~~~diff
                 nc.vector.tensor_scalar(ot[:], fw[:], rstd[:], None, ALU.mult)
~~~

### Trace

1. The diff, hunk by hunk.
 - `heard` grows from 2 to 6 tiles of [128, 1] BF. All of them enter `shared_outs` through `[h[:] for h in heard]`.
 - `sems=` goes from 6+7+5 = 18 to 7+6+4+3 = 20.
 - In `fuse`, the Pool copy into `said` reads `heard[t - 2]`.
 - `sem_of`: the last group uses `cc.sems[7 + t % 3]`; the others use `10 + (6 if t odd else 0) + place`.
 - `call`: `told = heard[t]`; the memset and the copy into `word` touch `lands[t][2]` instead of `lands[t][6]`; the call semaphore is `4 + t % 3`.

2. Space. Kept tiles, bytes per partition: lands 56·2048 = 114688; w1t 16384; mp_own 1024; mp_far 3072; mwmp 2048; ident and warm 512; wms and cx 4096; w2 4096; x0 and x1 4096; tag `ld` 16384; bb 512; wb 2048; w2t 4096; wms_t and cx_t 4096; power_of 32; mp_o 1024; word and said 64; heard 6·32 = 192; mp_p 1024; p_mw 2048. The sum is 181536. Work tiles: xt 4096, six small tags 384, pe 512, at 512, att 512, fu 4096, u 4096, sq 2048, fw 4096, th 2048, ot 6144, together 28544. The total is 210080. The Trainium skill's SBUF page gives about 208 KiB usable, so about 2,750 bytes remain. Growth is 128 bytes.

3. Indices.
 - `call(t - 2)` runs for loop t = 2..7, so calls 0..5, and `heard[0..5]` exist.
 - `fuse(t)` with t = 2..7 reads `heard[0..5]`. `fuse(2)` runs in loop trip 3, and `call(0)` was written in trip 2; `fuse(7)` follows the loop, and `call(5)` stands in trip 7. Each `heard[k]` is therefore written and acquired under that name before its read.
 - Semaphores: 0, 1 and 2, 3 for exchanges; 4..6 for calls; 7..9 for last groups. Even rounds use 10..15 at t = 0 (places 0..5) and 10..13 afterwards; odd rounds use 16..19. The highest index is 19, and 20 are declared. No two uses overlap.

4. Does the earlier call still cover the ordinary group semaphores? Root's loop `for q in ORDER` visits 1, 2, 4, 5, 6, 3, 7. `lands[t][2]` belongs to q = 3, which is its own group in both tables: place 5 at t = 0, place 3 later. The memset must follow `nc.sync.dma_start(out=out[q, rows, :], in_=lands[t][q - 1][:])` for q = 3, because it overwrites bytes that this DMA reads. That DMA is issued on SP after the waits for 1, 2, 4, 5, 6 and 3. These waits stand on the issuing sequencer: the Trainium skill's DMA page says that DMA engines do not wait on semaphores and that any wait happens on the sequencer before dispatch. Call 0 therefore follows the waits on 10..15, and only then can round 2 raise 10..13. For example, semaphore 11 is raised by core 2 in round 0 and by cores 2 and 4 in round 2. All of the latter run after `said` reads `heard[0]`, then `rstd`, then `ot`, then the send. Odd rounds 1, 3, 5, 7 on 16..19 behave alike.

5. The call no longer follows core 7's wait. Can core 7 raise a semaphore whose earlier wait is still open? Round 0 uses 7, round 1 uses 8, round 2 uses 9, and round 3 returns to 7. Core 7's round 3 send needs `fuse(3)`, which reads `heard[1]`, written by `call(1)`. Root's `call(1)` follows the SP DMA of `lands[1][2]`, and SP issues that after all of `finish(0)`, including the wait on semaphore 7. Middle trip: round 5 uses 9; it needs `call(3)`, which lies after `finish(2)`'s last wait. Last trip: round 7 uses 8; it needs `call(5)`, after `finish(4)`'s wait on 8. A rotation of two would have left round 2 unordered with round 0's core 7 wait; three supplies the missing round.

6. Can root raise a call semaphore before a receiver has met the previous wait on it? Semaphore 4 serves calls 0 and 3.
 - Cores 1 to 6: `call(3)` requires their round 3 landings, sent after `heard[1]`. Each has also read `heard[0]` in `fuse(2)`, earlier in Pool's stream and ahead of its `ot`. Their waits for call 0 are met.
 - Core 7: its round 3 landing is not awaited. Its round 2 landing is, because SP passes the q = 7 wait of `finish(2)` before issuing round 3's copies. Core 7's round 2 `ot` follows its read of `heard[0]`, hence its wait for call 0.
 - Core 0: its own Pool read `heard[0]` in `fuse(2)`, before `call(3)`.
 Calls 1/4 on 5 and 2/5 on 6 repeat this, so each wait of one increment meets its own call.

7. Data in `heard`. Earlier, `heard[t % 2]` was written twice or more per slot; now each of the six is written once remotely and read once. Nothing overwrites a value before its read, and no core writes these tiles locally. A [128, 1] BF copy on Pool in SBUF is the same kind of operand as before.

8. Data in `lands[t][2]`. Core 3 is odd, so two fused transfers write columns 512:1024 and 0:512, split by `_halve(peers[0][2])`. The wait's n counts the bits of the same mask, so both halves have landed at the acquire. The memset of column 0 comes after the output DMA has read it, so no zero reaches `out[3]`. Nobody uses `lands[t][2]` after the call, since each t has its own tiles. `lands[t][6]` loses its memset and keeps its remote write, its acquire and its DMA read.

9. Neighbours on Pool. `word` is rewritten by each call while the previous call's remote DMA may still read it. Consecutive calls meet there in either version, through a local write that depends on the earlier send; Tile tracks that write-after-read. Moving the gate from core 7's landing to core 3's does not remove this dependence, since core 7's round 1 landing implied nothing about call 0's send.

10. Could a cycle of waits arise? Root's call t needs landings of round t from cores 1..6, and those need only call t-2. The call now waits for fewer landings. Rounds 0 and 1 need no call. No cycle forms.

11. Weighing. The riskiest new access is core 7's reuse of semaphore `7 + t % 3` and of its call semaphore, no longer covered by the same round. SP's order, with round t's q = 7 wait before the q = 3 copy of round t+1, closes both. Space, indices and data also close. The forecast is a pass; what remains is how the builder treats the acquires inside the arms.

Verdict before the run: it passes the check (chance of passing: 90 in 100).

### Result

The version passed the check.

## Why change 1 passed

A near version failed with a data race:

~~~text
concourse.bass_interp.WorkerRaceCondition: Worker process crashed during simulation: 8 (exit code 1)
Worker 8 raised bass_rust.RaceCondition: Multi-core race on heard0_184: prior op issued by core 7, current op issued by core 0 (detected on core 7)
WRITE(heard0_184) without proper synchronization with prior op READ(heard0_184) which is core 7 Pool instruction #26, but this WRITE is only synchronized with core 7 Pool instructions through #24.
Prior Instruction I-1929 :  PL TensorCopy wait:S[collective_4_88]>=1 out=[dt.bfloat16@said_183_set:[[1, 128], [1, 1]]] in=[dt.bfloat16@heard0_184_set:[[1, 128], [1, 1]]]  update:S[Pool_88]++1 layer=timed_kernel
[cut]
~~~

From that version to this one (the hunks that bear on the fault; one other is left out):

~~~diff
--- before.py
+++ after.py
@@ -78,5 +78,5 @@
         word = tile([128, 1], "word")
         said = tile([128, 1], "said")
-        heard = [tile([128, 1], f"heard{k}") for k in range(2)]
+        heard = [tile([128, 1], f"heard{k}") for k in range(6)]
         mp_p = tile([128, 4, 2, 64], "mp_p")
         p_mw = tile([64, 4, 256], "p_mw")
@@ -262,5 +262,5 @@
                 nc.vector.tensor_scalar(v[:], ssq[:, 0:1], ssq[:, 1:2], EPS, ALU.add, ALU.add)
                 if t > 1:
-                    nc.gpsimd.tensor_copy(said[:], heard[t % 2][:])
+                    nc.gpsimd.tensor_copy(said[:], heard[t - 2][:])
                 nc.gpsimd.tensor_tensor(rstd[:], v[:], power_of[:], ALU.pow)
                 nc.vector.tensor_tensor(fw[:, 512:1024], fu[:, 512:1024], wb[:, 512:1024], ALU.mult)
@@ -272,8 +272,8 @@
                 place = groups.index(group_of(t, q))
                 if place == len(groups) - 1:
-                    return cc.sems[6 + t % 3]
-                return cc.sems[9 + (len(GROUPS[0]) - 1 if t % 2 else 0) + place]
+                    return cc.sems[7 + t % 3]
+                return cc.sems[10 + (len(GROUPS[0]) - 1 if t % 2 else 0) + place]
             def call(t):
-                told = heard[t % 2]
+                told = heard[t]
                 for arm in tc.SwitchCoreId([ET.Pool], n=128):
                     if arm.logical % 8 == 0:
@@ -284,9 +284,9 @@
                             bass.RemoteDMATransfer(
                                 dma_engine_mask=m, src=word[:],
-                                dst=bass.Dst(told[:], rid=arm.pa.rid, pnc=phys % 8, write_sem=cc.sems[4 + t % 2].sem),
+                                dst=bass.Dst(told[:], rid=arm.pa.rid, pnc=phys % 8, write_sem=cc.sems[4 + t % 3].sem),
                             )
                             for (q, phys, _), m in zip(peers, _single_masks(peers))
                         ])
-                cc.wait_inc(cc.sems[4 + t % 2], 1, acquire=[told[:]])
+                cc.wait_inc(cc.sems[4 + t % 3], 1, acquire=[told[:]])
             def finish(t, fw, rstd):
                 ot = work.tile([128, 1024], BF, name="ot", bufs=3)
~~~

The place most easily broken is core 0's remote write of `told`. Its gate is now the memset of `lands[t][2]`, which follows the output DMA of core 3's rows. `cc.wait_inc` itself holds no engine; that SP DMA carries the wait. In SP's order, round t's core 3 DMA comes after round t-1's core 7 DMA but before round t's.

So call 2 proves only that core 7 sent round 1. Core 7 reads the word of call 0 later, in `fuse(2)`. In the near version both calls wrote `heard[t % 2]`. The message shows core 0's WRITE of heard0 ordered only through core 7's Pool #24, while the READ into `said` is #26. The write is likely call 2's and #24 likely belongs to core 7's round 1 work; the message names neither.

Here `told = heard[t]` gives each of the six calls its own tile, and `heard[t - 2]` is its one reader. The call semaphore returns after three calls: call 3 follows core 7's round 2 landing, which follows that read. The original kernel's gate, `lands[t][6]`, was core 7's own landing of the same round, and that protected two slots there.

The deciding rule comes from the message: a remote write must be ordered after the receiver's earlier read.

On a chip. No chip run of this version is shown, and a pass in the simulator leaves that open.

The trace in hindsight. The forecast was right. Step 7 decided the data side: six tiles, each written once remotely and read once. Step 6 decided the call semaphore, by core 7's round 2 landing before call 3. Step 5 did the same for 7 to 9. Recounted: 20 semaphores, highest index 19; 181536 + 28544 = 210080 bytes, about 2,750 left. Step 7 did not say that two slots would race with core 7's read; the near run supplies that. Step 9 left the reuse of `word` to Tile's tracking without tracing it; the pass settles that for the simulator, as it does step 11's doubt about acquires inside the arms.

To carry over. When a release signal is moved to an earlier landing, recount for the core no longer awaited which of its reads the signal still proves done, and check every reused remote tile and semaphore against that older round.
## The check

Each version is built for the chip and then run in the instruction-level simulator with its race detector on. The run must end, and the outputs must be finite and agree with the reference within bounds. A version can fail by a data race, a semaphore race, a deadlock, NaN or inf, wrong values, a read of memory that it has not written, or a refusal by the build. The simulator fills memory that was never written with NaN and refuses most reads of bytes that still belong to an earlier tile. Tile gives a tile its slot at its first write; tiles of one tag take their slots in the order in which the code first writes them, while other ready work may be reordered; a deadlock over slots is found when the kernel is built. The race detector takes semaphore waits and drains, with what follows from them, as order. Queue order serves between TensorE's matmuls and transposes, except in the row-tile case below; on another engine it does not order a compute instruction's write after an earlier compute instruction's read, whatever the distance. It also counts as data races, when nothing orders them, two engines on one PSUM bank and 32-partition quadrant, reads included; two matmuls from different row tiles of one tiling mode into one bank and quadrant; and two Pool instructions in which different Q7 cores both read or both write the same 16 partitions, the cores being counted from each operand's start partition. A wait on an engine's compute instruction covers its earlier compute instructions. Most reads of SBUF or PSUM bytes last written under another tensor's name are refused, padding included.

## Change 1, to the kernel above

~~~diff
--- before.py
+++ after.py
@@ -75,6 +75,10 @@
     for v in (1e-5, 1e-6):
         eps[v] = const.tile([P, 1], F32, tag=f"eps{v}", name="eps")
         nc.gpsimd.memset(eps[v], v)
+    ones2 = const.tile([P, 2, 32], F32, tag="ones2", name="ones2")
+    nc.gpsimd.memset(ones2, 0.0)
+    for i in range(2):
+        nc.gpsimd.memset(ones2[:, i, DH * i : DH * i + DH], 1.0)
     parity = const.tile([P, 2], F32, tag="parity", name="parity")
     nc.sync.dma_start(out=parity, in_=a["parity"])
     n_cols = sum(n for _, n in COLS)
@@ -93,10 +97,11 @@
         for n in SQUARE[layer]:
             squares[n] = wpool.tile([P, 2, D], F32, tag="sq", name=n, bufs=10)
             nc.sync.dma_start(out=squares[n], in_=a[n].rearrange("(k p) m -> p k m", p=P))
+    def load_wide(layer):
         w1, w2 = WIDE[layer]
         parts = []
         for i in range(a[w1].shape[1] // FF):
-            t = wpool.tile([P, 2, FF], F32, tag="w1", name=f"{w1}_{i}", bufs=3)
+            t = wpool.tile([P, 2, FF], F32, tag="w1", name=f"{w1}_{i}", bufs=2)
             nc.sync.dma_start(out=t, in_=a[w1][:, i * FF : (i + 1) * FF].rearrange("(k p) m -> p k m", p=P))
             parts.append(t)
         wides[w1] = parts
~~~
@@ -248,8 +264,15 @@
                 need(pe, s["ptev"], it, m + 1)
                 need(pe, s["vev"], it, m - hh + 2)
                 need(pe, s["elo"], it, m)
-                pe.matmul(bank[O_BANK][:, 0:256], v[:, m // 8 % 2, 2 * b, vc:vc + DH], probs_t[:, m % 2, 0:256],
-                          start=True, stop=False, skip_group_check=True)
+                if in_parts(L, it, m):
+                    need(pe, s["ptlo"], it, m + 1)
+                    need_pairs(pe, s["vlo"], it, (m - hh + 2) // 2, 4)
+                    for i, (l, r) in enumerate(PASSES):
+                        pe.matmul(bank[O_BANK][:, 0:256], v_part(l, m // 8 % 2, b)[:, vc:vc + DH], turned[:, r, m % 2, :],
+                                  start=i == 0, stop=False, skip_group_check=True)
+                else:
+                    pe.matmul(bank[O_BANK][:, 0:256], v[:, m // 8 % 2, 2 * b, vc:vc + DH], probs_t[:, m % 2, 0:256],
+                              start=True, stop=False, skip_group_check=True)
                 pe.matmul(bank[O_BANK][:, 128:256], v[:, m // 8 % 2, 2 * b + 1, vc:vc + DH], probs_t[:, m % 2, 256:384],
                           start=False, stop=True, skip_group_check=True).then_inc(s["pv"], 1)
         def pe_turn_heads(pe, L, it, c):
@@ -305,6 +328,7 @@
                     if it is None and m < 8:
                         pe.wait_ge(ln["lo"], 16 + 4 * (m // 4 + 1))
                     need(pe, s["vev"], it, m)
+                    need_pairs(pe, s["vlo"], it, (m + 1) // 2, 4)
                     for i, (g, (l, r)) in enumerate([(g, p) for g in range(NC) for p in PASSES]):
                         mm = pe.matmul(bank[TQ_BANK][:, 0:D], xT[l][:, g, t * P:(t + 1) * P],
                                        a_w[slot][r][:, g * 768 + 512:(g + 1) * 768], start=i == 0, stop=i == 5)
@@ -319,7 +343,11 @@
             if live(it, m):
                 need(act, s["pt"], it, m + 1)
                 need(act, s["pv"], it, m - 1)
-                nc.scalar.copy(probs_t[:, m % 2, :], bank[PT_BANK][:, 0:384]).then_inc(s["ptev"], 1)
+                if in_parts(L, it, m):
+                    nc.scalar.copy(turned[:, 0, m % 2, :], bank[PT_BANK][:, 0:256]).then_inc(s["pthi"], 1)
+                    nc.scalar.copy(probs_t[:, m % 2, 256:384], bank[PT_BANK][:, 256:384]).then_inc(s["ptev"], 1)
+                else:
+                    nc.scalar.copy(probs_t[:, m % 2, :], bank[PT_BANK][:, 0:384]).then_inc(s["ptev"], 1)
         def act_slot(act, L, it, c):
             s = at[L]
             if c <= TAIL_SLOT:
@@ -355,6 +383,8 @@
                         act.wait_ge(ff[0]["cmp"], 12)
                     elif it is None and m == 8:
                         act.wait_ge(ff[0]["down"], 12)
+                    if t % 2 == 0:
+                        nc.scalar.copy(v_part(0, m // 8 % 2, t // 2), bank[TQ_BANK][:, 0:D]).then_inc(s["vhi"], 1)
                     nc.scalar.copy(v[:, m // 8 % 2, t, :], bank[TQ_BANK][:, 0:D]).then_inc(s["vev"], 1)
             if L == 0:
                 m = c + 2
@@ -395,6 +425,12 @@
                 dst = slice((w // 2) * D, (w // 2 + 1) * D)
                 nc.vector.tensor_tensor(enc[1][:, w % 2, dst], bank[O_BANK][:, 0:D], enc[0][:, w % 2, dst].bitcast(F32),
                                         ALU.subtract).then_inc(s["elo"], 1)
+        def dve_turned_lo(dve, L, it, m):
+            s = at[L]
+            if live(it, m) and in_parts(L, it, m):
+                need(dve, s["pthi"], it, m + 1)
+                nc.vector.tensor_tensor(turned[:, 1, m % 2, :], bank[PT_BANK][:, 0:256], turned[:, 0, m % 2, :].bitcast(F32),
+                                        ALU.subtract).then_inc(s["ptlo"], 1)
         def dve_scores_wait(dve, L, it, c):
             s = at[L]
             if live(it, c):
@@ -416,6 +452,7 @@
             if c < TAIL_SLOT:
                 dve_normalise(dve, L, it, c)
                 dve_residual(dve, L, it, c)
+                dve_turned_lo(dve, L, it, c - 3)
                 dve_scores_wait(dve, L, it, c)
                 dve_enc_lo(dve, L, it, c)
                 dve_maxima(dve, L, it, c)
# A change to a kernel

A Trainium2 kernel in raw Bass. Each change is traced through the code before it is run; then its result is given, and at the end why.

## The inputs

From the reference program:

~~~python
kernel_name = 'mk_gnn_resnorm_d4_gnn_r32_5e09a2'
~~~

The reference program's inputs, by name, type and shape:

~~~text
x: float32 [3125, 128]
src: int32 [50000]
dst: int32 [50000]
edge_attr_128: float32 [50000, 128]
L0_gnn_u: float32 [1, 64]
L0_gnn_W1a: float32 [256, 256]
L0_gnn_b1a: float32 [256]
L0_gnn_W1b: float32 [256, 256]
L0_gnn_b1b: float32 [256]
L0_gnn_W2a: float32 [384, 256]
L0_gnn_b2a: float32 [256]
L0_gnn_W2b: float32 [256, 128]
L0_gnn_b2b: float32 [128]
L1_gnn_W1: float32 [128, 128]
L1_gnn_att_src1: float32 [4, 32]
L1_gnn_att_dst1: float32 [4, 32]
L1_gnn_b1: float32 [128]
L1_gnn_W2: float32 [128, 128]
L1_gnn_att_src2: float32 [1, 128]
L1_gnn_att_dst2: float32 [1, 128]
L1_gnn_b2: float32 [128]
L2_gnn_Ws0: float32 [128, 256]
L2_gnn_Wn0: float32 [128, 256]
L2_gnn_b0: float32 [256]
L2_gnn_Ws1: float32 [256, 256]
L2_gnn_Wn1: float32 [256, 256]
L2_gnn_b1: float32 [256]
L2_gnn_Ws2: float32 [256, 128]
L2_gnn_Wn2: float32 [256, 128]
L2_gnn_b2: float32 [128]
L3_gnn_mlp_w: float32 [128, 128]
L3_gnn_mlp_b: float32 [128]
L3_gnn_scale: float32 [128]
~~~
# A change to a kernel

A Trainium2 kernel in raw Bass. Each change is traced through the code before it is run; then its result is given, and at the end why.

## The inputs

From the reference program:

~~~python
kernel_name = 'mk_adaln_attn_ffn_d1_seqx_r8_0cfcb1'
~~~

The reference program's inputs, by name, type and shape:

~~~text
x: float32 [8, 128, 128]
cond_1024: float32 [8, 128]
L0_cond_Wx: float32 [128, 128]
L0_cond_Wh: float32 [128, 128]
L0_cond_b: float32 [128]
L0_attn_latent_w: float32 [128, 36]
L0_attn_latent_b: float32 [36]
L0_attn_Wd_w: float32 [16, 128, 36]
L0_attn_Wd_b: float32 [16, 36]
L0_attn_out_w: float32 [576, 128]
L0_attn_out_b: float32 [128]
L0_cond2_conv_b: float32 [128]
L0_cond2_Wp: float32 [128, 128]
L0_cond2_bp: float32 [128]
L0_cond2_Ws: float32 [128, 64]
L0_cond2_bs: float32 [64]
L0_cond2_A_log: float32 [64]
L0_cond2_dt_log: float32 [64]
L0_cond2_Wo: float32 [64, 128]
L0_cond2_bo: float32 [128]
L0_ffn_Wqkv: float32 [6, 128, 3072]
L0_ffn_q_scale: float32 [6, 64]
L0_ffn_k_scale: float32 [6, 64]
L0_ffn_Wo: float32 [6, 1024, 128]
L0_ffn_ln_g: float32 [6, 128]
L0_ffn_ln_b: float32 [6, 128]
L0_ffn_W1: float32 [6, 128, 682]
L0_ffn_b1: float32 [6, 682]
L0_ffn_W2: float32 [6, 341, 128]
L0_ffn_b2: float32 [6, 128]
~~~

########

→ **What this task involves**:
If a line of the entries above includes the word "previous", count it; then state the total and nothing else.

→ **Exercise result**:
2